The work builds on a $10 million USDA Sustainable Agricultural Systems grant the OSU hemp center received in 2021 to begin defining economic opportunities for hemp in the western U.S.

OSU also worked with the USDA to develop the Hemp Research Needs Roadmap, which was released by the agency last week.

The university will partner on the project with 13 tribal nations in Oregon, Washington, Idaho, California, Nevada and Montana, as well as Washington State University, University of California-Davis, University of Nevada-Reno and other institutions.

Steiner said hemp-derived materials, which are renewable and sustainable, have the potential to replace those manufactured from oil, natural gas and coal.

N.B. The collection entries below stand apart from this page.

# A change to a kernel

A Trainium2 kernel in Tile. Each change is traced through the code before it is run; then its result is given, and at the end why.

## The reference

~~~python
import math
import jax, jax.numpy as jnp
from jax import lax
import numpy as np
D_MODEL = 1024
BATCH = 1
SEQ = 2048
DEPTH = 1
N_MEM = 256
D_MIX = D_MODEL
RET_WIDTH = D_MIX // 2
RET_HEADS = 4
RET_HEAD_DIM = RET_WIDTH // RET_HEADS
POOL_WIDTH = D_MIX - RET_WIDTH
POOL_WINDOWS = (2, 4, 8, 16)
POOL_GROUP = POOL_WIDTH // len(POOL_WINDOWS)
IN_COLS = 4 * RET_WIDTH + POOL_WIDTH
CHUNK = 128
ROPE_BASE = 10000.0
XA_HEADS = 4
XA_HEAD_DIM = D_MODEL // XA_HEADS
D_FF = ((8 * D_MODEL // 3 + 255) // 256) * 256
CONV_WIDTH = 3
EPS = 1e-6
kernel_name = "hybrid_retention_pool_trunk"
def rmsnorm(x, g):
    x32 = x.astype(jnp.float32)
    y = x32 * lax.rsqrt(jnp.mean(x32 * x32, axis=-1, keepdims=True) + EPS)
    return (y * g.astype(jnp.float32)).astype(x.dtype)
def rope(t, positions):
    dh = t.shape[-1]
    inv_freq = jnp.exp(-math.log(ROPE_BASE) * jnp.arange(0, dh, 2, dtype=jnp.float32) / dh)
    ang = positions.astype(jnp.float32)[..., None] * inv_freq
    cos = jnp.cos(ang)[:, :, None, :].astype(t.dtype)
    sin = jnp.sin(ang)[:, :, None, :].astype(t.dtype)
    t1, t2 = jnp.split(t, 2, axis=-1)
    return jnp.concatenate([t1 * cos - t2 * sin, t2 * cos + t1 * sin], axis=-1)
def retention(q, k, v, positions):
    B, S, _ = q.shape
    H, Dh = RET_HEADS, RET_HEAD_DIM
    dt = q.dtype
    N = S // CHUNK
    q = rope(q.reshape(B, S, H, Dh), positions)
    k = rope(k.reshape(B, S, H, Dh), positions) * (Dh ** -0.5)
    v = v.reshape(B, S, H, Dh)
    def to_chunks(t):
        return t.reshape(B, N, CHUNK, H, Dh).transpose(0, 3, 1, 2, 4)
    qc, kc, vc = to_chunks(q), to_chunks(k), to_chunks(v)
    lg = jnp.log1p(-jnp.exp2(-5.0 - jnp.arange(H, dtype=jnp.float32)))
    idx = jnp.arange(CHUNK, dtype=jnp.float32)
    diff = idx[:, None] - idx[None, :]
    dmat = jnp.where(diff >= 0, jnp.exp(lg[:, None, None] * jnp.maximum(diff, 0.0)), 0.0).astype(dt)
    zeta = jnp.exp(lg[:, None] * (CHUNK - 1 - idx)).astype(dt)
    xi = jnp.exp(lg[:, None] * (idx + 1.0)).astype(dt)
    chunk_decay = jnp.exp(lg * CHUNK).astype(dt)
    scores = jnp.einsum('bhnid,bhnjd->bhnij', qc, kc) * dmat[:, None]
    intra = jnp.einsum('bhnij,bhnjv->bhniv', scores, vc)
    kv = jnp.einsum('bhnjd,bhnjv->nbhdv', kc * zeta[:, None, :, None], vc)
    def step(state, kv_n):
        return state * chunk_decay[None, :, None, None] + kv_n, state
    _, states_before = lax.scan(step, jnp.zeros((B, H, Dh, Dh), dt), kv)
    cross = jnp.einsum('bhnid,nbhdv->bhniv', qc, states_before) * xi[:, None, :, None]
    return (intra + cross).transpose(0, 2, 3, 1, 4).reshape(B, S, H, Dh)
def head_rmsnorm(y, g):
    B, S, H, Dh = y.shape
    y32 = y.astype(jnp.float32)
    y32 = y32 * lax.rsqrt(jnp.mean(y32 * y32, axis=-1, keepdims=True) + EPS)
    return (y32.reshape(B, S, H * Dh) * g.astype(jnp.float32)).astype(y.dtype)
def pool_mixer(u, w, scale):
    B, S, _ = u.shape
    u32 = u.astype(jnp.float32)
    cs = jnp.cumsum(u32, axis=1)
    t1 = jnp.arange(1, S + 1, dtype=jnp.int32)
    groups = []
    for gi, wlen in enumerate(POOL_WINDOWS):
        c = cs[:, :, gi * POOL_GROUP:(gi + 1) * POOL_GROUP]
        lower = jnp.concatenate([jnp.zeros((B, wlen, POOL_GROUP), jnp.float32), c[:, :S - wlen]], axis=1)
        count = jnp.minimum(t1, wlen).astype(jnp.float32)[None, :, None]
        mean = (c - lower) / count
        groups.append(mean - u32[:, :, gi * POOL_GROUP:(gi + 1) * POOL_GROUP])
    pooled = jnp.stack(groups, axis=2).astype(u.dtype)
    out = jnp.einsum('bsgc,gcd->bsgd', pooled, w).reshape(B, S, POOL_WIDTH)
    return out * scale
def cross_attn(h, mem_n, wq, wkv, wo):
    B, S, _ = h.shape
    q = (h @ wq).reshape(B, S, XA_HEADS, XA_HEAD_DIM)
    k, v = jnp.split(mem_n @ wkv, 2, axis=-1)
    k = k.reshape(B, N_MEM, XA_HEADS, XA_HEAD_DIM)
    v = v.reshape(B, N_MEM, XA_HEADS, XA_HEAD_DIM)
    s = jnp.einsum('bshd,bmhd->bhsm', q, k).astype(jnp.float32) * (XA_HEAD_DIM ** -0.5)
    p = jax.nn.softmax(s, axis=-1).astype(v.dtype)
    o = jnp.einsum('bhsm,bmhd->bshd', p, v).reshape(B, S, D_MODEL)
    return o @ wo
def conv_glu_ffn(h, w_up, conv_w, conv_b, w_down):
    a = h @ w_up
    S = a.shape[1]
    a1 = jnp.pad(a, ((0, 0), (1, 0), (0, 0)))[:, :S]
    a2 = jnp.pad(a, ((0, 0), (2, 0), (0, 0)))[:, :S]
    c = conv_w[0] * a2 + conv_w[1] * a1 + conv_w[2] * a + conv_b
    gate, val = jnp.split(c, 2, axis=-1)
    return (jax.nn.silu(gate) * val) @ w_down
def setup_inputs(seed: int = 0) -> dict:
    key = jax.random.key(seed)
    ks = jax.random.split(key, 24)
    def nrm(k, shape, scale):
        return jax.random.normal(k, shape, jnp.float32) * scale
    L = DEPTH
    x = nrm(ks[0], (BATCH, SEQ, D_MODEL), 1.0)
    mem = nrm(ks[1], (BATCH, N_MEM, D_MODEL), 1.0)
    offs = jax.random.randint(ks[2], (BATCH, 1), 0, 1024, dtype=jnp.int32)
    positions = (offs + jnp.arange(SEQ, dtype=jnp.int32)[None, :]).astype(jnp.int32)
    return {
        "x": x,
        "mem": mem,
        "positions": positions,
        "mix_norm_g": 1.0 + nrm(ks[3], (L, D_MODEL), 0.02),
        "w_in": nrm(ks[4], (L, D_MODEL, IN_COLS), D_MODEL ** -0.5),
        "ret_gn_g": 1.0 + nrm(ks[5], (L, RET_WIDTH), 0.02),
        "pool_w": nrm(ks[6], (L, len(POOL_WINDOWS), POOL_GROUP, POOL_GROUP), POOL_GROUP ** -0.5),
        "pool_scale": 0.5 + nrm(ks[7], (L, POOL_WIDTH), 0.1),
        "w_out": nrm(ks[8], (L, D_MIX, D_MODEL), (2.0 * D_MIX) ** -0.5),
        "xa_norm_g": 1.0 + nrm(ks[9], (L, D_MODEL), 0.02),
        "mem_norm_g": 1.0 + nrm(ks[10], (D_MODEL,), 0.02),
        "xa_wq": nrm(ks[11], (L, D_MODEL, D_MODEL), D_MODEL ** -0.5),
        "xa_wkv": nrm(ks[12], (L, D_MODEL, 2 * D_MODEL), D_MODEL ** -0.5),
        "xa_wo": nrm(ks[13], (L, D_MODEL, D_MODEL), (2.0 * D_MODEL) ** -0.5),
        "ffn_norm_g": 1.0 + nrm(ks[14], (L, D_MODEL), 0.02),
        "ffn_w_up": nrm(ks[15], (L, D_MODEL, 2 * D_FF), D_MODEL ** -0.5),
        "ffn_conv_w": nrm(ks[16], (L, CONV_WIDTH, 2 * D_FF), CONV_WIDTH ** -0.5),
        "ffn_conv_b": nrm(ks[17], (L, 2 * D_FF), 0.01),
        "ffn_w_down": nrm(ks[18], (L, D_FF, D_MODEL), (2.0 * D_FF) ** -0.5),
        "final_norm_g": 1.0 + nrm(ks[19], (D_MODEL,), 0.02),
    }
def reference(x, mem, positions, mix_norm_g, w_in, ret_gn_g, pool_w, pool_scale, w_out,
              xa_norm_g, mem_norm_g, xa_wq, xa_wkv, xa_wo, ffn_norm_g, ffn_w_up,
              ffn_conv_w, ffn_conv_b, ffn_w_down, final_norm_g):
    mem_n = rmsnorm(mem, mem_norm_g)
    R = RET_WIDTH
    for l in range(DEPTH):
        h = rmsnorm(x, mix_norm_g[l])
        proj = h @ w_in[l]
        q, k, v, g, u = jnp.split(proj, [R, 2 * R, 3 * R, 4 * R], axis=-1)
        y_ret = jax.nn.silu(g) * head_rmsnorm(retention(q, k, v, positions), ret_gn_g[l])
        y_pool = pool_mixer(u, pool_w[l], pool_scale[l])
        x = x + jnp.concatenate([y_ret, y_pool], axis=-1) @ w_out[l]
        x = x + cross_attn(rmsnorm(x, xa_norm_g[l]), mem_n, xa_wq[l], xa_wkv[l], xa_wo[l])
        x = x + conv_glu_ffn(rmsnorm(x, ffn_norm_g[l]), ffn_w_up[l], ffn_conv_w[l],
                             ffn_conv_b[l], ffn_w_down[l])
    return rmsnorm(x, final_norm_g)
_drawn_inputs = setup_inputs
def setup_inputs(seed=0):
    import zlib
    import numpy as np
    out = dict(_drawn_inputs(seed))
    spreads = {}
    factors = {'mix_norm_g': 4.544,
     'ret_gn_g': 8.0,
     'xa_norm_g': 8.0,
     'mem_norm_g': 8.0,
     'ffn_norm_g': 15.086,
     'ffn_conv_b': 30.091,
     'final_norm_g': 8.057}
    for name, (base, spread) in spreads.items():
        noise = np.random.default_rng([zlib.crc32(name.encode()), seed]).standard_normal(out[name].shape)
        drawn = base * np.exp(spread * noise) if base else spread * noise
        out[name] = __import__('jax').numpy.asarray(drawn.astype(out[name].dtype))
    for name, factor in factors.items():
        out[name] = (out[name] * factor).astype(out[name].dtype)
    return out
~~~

They can be used in textiles, nanofibers, electronics, polymer bio-composites and construction materials, he added.

Steiner said the project will investigate standards and methods of grading hemp fiber and byproducts (graded equals traded), hemp practices in other countries and export opportunities.

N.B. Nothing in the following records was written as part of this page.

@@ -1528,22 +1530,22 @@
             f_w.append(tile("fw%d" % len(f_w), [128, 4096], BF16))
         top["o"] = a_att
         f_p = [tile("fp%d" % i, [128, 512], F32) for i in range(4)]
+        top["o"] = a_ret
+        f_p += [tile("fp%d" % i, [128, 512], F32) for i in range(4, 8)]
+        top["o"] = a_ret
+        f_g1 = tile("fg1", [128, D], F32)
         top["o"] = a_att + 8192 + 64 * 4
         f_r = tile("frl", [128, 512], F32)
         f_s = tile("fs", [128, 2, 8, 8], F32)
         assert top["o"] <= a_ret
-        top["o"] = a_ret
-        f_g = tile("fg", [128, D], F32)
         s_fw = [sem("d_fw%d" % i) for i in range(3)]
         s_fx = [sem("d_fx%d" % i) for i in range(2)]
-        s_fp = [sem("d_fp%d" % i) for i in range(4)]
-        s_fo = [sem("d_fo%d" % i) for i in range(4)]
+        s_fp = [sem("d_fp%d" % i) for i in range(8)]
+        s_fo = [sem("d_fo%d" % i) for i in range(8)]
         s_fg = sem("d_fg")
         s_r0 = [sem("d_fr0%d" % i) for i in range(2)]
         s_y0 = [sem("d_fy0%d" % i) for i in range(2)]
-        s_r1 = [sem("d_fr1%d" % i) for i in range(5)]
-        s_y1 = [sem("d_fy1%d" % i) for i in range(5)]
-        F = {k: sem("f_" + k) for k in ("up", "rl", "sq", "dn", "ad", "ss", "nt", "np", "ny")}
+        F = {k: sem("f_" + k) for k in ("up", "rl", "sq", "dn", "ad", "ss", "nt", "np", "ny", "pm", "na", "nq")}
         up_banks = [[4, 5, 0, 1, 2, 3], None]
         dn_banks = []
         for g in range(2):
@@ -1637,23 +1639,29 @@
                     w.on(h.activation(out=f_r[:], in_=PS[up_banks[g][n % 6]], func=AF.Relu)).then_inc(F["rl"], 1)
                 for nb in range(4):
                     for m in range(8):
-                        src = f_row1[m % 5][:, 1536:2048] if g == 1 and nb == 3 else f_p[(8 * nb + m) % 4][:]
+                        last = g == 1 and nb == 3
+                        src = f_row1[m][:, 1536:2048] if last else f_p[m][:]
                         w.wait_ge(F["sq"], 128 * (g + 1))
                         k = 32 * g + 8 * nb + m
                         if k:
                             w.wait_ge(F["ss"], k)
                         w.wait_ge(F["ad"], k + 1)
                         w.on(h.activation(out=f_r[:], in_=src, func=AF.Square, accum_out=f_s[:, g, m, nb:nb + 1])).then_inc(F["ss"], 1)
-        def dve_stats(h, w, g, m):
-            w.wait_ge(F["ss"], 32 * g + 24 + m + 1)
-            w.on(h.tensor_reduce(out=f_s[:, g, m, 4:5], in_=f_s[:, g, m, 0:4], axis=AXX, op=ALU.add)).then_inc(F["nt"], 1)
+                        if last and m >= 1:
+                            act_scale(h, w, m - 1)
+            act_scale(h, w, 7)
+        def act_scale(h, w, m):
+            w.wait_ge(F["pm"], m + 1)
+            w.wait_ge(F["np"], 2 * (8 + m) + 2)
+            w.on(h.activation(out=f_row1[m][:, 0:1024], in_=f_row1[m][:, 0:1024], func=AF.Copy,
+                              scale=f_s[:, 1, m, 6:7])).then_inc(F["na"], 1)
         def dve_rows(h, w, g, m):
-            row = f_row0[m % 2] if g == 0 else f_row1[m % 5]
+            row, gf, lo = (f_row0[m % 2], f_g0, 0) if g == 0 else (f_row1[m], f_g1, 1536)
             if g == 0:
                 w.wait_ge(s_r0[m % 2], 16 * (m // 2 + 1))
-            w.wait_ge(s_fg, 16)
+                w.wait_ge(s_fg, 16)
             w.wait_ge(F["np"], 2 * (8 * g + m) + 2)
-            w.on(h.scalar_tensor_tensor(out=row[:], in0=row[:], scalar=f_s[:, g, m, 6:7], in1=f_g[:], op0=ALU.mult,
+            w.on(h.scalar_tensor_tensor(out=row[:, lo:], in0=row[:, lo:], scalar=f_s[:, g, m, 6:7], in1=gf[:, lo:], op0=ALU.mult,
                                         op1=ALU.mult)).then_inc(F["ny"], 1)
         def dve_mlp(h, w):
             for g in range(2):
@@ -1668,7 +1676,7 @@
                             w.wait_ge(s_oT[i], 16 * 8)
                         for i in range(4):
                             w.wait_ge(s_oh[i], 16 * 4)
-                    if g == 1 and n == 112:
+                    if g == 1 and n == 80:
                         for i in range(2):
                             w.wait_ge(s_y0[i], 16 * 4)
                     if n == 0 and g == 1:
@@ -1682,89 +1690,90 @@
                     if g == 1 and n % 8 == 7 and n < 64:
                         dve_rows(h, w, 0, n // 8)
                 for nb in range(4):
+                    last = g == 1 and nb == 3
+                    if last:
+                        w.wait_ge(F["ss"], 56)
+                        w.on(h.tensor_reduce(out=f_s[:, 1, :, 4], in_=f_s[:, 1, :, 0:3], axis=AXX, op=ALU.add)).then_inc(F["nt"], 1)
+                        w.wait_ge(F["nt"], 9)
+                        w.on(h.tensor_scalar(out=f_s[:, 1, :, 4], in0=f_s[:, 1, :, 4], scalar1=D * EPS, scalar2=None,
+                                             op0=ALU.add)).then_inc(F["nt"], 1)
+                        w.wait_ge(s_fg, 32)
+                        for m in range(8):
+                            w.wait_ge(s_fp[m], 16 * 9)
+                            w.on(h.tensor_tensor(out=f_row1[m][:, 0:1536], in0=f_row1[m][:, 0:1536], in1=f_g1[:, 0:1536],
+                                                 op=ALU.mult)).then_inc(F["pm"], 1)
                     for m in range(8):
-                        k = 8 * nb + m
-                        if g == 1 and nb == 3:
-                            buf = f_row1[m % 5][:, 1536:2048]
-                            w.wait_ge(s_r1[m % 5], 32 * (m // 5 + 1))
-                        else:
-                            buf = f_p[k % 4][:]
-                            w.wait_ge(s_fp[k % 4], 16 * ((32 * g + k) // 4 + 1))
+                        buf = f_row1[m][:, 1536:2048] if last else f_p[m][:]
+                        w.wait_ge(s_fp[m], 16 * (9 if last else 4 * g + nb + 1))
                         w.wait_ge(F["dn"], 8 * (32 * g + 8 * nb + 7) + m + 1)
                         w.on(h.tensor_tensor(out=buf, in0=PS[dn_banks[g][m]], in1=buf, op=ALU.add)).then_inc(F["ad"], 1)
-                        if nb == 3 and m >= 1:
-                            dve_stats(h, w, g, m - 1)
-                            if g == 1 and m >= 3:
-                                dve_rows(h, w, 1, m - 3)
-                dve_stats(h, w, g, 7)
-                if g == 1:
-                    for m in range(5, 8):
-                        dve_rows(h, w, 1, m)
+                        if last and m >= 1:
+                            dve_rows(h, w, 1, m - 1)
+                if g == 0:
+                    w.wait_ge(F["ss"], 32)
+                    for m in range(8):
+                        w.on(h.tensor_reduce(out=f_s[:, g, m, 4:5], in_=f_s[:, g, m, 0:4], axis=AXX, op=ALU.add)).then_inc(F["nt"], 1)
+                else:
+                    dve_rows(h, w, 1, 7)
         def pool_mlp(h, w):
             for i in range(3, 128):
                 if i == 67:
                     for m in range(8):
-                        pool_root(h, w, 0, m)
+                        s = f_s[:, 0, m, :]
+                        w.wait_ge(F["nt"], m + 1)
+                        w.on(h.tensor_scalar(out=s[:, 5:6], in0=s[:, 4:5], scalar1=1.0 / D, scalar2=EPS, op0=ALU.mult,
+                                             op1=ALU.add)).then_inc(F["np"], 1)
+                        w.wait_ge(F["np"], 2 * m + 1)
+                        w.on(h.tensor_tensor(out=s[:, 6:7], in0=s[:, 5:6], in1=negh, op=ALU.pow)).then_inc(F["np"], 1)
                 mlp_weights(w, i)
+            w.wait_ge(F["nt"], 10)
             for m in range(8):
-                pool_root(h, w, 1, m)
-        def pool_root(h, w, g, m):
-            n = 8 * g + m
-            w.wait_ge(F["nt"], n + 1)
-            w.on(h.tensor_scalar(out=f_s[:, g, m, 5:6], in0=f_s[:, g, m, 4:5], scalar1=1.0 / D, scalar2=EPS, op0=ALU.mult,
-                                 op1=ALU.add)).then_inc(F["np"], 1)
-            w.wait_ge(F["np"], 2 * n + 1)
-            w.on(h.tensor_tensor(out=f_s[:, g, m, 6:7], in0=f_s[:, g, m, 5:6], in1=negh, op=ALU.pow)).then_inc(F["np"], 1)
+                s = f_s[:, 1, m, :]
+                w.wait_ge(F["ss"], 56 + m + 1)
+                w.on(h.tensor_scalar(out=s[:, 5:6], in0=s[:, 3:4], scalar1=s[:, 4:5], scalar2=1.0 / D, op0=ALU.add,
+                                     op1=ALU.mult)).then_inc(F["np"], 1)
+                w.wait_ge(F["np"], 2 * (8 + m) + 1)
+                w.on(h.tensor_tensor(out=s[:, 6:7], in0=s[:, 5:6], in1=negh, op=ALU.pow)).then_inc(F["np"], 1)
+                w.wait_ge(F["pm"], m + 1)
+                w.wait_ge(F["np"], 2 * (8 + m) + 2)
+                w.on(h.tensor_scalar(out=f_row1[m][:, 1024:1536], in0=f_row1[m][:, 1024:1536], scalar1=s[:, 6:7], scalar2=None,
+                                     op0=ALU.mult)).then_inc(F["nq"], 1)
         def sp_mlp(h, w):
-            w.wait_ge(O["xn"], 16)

“American agriculture since the 1970s has leveraged the opportunity for international markets for commodities. That’s what we have to do with hemp,” Steiner said.

The project also will look to create educational and workforce development opportunities to equip Native American students and adults for jobs in the emergent biobased economy.

Biobased products

The announcement of the OSU’s hemp center award came on March 8, as the USDA celebrated its second annual National Biobased Products Day.

Biobased products are goods — other than food or feed — determined by the USDA to be composed or significantly made up of biological materials from land and sea, such as crops from farms, trees and fish and animals.

Biobased products offer opportunities for more revenue streams for small and mid-sized farmers while giving consumers more in-demand, clean options for everyday items.

Hemp supply, demand

Hemp was decriminalized in 2018 and OSU’s hemp center launched that year as the most comprehensive research institution of its kind in the nation.

Steiner said the center has received about $80 million in federal funding.

Oregon legalized hemp cultivation in 2009, but the state didn’t license its first grower until 2015, three years before hemp became legal nationwide.

Hemp acreage surged with a focus on cannabinoid oils before the market became oversaturated.

In 2019, Oregon surpassed 64,000 acres of industrial hemp, according to the Oregon Department of Agriculture. National acreage hit 520,000.

In 2023, Oregon had 2,417 acres of hemp.

An April 2023 USDA report showed the nation with about 28,300 acres of industrial hemp in 2022, down 48% from the previous year.

Steiner was happy the USDA was now tracking hemp. “That’s a good sign of a maturing commodity,” he said.